→ **WORK INSTRUCTION**:
Search the data for lines holding the word "todo". State how many there are, and nothing else.

BEGIN

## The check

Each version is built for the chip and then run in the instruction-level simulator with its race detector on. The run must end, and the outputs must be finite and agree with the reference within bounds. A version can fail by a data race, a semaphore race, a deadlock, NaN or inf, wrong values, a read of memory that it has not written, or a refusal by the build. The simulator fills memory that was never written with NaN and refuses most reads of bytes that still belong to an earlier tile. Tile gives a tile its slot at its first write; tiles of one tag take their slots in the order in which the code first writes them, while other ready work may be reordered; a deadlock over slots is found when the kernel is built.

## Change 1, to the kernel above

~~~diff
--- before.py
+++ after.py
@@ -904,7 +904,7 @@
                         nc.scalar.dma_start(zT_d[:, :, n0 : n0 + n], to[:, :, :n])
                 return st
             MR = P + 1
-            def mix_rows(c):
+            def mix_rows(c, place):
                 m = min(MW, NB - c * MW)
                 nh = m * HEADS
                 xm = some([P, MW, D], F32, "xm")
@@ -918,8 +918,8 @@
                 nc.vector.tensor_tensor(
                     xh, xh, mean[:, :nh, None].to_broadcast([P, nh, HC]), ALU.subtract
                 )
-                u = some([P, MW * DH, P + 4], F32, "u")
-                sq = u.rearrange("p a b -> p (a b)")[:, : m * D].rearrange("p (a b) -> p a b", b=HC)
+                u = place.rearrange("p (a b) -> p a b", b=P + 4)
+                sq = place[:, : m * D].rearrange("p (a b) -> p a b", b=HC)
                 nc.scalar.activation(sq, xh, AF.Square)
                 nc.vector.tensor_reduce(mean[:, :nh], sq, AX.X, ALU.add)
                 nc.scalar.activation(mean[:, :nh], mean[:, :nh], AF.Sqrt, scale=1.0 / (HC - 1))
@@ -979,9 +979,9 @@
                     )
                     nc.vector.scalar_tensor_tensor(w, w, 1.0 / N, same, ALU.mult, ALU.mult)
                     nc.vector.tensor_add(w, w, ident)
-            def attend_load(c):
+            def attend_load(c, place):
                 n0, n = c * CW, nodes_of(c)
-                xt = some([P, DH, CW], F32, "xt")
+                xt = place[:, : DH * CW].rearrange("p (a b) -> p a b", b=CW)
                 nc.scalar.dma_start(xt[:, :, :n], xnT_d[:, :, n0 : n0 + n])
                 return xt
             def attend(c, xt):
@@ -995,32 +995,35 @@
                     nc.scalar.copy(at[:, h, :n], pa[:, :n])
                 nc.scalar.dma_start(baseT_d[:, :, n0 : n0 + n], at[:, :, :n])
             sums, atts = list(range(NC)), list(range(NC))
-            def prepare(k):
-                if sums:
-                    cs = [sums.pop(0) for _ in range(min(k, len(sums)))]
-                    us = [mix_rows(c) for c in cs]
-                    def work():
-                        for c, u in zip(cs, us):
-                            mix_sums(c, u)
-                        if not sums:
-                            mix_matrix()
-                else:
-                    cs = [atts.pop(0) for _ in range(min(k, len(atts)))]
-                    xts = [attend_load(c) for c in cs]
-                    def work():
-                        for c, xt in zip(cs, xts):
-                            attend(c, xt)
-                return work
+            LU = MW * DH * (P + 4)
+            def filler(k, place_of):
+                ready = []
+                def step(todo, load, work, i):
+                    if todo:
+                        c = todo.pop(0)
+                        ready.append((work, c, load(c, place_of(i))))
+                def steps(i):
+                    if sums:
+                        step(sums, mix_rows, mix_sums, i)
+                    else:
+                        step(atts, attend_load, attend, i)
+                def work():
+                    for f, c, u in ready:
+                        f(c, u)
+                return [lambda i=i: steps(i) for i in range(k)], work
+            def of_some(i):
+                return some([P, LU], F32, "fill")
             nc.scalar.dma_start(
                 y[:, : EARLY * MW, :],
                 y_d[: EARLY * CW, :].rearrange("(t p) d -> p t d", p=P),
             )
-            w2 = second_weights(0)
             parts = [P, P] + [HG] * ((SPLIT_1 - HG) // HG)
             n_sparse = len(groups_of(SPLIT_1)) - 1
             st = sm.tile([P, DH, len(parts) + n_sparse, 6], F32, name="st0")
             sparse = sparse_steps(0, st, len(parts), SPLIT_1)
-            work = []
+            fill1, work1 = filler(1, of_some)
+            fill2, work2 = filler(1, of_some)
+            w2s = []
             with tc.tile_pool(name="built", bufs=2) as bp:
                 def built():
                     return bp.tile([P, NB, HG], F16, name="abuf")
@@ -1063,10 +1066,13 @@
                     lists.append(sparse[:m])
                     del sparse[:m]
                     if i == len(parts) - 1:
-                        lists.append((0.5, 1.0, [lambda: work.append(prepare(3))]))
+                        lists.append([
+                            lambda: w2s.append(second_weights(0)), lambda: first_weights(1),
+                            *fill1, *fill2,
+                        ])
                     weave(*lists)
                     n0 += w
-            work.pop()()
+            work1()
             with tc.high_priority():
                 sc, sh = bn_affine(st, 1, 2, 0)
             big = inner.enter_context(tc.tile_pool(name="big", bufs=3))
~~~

END

→ **RESPONSE**:
3